▶ **Task item**
Where does the string "share" occur in the entries below? Copy every line where it does.

▶ **Collected data**
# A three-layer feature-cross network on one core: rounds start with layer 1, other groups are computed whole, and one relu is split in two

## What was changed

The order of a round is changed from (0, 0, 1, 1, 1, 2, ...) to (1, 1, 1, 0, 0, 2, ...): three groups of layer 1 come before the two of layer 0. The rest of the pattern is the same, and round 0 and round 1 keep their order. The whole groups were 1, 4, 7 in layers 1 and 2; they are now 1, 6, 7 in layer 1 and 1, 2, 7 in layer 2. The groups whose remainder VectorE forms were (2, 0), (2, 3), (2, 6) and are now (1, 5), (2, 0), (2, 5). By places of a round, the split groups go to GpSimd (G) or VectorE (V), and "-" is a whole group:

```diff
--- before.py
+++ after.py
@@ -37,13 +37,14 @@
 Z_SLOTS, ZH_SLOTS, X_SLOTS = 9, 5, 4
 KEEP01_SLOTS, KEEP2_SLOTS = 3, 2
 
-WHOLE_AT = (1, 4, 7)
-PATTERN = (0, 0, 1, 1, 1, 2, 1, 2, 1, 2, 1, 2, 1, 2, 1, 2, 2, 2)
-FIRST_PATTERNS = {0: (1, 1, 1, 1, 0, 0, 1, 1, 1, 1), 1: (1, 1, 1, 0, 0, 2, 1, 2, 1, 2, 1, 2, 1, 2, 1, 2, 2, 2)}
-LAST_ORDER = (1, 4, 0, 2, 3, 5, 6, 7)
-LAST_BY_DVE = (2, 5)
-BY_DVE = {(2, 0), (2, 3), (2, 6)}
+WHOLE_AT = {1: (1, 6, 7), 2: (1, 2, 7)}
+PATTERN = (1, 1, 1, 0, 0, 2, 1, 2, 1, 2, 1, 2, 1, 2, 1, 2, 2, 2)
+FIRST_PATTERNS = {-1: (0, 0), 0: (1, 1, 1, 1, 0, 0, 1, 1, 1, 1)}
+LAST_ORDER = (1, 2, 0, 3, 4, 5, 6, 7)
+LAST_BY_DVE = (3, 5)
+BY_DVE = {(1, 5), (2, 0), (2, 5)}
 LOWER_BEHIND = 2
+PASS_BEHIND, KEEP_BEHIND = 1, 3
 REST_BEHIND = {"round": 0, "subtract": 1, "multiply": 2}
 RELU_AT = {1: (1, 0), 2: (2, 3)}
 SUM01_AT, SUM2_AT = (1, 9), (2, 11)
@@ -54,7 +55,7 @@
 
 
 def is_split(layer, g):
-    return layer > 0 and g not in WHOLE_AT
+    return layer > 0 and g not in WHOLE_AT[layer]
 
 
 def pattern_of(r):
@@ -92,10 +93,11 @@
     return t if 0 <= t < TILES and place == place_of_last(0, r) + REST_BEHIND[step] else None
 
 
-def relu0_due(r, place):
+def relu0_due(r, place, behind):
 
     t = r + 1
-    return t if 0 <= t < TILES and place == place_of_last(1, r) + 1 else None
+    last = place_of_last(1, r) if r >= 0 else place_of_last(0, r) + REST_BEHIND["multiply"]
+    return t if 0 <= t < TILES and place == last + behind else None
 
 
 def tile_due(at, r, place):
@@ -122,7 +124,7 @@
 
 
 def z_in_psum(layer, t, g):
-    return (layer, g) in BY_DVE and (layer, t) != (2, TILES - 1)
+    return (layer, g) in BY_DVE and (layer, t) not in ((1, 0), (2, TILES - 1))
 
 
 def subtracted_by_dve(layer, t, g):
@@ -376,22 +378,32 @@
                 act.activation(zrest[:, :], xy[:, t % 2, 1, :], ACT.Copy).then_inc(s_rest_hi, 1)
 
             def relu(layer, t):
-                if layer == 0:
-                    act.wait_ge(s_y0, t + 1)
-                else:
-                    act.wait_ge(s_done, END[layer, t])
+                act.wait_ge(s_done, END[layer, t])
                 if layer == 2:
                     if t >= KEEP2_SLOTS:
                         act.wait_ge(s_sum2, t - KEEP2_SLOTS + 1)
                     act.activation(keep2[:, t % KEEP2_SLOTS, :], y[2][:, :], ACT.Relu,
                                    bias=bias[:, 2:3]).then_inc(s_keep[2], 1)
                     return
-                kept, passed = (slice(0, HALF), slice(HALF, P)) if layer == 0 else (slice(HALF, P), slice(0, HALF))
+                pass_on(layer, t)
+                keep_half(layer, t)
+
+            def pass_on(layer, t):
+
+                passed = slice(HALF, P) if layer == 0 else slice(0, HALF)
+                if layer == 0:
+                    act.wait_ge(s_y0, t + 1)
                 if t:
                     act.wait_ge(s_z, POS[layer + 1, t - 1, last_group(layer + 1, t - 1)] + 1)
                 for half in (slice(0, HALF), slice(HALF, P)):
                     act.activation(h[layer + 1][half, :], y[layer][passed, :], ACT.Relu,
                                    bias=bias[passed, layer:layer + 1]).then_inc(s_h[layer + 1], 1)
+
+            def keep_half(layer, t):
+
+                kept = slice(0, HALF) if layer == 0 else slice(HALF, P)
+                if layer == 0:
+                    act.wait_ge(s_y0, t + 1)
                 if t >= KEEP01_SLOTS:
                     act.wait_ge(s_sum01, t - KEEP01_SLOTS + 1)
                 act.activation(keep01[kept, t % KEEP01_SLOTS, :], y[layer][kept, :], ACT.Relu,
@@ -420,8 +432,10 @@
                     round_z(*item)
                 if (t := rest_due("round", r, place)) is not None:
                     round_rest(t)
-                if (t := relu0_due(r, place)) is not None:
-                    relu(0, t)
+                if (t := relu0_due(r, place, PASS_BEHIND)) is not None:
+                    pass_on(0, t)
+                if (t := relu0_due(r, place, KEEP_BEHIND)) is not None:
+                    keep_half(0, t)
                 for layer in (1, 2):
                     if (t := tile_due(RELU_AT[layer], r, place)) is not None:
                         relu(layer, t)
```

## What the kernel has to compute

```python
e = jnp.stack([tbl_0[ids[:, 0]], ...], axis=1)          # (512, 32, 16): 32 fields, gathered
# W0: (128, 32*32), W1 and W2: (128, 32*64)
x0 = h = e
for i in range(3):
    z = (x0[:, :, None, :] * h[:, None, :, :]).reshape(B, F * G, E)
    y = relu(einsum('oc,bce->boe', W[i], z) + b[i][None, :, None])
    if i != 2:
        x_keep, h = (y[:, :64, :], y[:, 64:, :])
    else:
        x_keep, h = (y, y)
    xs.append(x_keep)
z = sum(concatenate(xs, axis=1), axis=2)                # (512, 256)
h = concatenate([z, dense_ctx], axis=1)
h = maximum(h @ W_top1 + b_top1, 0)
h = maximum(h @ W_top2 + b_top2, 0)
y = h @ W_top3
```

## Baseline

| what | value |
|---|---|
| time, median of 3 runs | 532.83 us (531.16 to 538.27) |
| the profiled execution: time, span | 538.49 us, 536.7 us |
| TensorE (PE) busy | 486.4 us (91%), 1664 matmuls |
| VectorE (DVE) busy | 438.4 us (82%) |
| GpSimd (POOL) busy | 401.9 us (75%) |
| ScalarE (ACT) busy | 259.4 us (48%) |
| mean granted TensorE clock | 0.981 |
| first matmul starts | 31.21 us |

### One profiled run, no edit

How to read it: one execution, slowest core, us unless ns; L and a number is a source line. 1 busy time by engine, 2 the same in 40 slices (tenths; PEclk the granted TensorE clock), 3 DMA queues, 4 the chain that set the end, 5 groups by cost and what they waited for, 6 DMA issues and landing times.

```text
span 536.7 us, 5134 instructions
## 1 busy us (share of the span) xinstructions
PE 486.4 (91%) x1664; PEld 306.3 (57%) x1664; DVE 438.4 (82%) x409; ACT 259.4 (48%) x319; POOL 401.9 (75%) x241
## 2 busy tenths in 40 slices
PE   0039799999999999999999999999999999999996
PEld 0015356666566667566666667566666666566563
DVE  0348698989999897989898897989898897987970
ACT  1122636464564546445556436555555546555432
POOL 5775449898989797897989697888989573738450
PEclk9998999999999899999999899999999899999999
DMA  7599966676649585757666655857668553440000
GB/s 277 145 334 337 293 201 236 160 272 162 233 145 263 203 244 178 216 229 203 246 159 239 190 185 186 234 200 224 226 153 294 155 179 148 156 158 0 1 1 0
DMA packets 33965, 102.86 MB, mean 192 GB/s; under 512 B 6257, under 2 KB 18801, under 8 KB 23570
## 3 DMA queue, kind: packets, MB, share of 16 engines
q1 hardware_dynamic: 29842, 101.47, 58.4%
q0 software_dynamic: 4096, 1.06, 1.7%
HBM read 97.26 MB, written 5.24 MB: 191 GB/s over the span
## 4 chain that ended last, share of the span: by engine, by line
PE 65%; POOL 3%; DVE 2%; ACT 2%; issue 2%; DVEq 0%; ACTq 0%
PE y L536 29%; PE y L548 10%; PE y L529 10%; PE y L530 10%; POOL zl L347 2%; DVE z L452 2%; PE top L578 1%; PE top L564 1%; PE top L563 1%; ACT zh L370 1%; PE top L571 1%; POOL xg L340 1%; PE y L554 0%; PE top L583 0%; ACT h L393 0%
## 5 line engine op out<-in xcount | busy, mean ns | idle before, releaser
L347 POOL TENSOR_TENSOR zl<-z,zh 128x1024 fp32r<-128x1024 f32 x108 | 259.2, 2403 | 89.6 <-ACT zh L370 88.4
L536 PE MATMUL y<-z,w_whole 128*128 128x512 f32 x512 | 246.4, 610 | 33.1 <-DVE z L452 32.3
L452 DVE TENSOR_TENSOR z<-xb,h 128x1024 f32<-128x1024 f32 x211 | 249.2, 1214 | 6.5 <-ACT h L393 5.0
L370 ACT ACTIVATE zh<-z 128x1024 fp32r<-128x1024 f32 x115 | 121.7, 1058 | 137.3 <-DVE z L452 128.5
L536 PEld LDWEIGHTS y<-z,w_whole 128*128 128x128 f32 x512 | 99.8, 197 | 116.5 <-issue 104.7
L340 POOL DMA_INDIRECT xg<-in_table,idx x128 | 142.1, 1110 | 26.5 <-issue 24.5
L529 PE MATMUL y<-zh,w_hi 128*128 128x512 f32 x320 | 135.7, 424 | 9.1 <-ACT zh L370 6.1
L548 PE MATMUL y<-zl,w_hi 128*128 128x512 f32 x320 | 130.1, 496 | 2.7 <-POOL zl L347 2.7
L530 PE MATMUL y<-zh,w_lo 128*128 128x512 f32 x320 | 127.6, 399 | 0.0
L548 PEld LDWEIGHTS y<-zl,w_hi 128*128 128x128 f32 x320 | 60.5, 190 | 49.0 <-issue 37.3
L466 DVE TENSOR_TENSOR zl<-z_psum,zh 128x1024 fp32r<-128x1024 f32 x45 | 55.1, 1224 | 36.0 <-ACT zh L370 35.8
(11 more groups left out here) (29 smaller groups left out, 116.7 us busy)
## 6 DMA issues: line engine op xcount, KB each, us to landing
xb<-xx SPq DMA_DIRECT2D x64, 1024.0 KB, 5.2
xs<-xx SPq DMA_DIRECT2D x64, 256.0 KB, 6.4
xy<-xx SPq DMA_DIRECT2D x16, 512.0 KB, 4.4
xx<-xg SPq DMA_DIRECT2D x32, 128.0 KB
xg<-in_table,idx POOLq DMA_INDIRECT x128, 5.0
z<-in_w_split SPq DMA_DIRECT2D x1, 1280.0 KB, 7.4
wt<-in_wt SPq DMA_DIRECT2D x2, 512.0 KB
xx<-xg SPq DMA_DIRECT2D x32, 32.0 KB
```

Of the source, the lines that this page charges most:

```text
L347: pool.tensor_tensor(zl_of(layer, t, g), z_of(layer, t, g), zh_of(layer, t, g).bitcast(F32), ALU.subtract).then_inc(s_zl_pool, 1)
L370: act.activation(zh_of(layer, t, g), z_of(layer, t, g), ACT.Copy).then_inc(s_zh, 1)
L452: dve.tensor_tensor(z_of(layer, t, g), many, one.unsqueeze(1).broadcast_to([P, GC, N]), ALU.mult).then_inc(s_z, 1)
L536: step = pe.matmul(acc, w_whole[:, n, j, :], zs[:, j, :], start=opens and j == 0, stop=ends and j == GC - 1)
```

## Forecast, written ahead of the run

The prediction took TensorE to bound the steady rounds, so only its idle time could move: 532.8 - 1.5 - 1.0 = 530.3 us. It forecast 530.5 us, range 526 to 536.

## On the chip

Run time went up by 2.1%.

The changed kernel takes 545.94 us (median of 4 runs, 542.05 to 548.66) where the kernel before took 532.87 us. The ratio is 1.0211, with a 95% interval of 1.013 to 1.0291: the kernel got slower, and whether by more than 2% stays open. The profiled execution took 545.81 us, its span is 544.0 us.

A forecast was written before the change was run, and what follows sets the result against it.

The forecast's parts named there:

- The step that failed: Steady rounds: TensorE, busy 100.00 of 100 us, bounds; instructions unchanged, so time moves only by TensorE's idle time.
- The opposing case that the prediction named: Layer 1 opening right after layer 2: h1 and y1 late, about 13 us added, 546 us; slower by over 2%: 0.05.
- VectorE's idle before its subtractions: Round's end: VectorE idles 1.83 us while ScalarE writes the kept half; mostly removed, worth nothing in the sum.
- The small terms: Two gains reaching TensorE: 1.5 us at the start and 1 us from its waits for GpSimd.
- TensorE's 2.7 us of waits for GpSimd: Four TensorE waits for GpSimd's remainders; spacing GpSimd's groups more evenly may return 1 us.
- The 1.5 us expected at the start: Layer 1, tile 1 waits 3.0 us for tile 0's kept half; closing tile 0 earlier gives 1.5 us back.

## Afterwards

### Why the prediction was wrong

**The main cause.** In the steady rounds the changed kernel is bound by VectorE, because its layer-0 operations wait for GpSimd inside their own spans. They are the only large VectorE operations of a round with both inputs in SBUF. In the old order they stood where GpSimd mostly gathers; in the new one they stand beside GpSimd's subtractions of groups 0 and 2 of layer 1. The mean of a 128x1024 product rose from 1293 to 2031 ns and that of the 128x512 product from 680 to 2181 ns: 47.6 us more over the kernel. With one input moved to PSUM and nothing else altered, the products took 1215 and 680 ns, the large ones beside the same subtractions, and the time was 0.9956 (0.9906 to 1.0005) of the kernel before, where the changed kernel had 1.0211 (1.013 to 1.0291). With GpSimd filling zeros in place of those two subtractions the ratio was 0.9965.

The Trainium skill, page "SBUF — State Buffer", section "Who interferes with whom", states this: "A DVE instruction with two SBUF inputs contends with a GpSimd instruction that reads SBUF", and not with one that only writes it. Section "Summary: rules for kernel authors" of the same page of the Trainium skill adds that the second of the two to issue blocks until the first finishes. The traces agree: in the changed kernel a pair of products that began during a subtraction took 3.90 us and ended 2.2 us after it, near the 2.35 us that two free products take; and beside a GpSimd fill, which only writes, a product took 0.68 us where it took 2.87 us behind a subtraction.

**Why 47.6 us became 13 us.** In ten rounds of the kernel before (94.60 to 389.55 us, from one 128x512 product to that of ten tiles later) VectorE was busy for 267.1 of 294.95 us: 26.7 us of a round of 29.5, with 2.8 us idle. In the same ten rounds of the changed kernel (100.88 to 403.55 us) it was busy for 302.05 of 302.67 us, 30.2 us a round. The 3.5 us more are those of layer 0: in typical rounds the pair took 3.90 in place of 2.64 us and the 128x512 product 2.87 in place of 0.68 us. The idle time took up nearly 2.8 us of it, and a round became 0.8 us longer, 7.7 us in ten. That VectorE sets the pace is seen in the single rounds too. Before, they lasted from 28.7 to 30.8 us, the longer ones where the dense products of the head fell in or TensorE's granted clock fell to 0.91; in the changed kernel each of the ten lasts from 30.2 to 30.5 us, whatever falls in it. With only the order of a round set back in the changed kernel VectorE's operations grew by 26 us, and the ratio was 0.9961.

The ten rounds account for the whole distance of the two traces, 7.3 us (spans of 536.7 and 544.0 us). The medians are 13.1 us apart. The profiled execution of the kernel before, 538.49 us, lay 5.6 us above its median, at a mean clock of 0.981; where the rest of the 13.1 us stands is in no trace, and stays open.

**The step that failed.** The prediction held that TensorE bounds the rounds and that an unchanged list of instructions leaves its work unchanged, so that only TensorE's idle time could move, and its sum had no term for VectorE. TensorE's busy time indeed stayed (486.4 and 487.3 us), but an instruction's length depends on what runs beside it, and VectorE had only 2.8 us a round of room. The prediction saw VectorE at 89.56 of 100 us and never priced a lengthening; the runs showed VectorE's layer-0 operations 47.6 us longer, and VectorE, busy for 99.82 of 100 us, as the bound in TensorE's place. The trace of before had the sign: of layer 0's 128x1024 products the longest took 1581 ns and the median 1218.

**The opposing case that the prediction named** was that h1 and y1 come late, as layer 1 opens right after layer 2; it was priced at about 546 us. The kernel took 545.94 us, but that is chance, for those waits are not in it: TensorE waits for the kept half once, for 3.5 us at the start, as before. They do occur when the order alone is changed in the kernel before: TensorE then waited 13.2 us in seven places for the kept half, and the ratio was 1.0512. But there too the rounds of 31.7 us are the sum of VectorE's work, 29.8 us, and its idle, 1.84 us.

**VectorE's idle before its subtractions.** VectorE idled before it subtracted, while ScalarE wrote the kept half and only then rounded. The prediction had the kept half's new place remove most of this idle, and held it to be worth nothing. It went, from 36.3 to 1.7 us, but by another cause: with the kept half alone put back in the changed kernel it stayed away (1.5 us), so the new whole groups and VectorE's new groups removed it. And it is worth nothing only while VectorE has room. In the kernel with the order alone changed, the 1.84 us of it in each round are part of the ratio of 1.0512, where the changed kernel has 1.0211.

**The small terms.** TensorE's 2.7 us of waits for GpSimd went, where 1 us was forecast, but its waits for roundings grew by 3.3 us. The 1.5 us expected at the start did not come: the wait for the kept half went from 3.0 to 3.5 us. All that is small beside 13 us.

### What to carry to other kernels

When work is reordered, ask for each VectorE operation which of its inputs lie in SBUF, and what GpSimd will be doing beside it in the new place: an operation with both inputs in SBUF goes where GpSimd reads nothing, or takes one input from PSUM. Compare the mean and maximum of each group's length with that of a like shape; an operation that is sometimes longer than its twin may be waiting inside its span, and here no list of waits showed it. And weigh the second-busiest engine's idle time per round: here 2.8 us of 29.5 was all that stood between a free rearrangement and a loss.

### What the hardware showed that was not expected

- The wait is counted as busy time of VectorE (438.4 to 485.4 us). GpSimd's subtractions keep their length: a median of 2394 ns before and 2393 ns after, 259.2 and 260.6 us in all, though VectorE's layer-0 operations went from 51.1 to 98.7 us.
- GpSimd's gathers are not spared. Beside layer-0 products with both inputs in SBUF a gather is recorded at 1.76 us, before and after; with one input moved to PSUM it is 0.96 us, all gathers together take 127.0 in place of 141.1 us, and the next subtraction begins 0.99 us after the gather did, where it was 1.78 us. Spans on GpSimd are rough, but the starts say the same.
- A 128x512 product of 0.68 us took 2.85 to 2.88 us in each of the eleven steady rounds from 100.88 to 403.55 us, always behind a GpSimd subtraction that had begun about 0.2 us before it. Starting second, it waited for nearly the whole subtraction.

▶ **Exercise response**
## 1 busy us (share of the span) xinstructions
## 3 DMA queue, kind: packets, MB, share of 16 engines
## 4 chain that ended last, share of the span: by engine, by line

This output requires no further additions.